EXERCISE BRIEF
Scan the records for lines with the word "axis", and copy every such line.

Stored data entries
----------
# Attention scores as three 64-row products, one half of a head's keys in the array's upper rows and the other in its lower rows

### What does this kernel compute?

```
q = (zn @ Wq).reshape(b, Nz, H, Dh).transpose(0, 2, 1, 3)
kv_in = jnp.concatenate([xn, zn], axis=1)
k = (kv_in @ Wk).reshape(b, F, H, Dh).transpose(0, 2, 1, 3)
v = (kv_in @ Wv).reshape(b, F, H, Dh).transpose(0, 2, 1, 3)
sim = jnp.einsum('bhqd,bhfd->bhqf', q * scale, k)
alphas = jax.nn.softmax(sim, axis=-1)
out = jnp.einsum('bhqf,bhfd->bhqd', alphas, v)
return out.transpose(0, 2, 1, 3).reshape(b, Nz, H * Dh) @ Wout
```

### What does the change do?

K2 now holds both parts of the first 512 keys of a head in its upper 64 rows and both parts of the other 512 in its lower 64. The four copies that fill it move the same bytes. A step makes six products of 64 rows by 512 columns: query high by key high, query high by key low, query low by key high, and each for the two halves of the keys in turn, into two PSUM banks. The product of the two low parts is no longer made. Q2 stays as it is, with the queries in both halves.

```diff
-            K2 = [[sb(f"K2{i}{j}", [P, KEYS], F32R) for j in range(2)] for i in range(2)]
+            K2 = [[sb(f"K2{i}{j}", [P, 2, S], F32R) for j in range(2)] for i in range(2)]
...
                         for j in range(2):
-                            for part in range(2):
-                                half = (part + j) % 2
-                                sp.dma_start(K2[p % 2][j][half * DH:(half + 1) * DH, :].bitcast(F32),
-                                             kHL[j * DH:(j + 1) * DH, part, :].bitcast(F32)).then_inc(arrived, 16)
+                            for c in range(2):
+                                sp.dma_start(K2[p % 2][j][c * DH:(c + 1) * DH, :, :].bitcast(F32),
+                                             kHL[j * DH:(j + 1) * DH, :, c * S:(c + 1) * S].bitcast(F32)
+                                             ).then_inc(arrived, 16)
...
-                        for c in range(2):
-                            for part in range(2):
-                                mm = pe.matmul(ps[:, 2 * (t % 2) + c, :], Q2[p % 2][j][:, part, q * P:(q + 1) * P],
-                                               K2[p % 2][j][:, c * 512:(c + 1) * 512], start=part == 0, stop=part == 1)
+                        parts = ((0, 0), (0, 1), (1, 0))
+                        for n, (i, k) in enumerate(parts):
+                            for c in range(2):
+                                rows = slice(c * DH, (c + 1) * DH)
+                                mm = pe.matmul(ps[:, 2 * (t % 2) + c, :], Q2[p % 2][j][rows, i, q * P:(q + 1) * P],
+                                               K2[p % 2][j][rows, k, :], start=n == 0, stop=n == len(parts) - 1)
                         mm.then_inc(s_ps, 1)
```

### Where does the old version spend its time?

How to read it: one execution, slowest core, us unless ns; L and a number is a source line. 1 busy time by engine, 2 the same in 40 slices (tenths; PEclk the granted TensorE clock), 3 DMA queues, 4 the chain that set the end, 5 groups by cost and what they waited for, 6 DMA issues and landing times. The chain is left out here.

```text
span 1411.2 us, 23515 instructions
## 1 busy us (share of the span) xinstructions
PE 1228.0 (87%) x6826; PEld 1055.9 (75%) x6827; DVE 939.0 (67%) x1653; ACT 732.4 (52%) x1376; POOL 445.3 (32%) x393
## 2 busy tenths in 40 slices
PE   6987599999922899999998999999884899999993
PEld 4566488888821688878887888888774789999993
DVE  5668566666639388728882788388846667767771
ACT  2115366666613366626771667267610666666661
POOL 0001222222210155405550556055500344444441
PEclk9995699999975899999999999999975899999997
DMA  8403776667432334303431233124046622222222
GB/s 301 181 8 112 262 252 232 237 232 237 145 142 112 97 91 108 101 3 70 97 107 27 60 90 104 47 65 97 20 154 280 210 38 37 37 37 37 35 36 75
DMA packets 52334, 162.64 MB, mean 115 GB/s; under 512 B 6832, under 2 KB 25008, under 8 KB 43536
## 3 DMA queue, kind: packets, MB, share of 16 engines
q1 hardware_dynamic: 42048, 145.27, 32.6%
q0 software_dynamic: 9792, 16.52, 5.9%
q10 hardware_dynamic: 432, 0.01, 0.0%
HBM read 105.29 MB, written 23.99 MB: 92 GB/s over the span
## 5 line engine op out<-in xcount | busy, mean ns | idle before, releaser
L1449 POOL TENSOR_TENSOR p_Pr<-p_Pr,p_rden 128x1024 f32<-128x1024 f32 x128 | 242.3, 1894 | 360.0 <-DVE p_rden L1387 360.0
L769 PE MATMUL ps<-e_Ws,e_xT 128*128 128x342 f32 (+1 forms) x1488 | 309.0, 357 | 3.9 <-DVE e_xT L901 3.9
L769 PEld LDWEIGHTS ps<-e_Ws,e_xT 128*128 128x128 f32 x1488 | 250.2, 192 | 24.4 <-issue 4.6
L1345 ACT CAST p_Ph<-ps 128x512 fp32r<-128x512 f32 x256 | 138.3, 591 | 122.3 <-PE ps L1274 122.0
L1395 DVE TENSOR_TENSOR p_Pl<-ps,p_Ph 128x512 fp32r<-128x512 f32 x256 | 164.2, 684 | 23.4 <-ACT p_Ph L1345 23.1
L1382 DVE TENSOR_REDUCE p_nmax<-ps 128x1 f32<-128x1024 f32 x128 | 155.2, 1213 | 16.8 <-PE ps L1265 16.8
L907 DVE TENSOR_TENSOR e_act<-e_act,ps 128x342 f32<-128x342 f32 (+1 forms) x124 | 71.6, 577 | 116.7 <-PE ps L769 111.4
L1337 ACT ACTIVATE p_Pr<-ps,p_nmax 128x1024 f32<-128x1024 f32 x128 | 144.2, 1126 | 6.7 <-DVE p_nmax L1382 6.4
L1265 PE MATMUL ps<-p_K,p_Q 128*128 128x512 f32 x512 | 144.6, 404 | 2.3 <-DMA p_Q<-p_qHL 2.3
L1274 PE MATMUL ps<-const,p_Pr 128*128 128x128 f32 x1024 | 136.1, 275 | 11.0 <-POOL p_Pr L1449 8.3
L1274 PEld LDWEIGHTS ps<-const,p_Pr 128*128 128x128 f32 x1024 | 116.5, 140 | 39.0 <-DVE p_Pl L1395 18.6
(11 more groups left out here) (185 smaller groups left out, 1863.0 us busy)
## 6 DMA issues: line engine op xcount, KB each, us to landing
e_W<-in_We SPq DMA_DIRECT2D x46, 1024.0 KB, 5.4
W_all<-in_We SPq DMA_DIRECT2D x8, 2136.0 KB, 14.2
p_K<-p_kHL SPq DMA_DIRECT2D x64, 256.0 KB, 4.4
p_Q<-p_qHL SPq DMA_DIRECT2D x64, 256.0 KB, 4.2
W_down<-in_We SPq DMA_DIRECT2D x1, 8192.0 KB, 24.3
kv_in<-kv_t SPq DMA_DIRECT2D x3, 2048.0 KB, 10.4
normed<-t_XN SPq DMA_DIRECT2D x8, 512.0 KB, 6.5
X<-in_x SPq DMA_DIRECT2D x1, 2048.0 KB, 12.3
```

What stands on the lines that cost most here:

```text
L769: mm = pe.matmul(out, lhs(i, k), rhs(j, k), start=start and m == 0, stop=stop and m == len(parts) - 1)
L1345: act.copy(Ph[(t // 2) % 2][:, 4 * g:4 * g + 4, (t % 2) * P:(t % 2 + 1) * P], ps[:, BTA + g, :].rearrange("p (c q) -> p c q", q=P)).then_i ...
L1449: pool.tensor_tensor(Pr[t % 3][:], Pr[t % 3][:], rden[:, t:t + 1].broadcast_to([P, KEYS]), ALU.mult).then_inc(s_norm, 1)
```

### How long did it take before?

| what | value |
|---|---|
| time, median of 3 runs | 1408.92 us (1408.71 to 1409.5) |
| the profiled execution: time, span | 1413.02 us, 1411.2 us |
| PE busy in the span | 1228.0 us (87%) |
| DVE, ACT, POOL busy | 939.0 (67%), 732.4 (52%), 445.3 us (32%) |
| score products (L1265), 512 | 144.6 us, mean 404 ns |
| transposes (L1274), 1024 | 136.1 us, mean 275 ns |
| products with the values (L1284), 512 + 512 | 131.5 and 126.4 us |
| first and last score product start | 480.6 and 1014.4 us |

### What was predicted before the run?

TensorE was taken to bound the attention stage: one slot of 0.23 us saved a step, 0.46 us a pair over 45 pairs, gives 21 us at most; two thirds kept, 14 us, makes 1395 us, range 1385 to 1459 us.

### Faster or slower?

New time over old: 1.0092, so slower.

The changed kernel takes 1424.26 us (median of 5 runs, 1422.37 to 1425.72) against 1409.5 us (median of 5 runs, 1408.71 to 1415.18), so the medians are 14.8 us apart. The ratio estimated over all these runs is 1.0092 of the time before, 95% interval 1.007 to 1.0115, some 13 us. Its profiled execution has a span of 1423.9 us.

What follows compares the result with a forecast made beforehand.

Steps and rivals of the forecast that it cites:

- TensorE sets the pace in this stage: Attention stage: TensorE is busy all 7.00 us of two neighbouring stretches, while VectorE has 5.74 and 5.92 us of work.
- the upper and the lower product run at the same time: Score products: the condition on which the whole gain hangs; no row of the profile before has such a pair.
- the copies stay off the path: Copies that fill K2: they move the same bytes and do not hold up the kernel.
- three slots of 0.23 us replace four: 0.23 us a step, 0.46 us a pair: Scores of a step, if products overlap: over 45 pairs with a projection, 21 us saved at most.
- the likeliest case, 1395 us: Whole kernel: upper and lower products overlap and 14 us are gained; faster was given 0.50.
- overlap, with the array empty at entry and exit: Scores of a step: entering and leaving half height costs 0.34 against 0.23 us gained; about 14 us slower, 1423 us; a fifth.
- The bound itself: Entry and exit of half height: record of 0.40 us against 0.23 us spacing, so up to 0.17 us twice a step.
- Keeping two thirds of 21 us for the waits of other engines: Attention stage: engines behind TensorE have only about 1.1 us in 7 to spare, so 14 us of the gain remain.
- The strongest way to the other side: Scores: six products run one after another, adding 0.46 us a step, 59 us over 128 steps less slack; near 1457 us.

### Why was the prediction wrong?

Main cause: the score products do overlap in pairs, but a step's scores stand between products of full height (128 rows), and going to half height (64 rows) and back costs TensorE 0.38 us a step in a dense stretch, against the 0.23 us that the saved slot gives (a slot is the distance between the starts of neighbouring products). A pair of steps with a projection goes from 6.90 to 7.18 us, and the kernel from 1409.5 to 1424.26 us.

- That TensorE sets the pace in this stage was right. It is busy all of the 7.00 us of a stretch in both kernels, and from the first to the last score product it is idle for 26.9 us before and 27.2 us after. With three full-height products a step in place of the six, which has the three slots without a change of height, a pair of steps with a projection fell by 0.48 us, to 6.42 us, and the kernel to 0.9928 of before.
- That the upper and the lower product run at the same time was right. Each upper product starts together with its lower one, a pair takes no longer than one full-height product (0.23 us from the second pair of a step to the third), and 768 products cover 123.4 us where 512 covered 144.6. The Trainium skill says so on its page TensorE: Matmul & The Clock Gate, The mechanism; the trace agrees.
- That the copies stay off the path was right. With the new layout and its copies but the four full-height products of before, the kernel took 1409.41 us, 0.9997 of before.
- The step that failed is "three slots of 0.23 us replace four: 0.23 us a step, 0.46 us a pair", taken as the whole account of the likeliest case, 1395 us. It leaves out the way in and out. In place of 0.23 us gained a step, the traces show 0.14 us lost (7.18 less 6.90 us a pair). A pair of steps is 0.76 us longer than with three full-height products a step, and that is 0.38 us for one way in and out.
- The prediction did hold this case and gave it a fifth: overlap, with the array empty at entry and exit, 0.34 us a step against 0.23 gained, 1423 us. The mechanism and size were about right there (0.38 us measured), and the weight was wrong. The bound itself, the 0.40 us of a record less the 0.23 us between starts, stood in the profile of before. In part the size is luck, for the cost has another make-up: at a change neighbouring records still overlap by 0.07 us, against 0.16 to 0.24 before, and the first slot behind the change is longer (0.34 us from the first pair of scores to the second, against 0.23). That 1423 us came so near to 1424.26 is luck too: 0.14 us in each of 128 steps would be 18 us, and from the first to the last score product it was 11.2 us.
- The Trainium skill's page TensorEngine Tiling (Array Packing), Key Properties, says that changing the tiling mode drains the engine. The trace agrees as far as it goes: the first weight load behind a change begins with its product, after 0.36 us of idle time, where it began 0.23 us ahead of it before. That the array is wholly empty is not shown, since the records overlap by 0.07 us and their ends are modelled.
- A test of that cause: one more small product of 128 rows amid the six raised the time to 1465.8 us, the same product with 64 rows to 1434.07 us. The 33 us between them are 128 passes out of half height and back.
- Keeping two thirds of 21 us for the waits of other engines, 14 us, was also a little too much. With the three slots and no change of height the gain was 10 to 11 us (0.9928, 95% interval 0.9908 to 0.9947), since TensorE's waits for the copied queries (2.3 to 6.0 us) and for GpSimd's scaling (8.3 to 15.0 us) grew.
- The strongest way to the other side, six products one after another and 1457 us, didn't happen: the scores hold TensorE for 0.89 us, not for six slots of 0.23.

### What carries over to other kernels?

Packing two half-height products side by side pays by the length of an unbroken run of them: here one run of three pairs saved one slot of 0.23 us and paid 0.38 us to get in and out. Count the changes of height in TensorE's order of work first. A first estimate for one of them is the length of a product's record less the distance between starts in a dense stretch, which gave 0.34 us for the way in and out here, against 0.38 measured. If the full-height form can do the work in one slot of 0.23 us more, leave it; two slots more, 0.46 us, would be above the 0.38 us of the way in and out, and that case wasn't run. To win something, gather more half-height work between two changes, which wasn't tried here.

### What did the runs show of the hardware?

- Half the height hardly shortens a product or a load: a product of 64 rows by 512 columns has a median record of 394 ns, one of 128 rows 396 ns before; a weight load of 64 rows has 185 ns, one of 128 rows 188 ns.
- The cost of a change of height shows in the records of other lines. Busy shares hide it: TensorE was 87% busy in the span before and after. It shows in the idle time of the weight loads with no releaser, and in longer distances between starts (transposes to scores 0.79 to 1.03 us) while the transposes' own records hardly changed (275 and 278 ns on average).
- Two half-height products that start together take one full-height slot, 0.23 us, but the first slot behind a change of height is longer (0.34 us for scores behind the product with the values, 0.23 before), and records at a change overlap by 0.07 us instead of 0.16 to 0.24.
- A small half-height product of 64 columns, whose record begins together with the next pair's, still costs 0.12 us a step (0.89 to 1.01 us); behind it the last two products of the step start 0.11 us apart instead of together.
----------
EXERCISE RESULT
kv_in = jnp.concatenate([xn, zn], axis=1)
alphas = jax.nn.softmax(sim, axis=-1)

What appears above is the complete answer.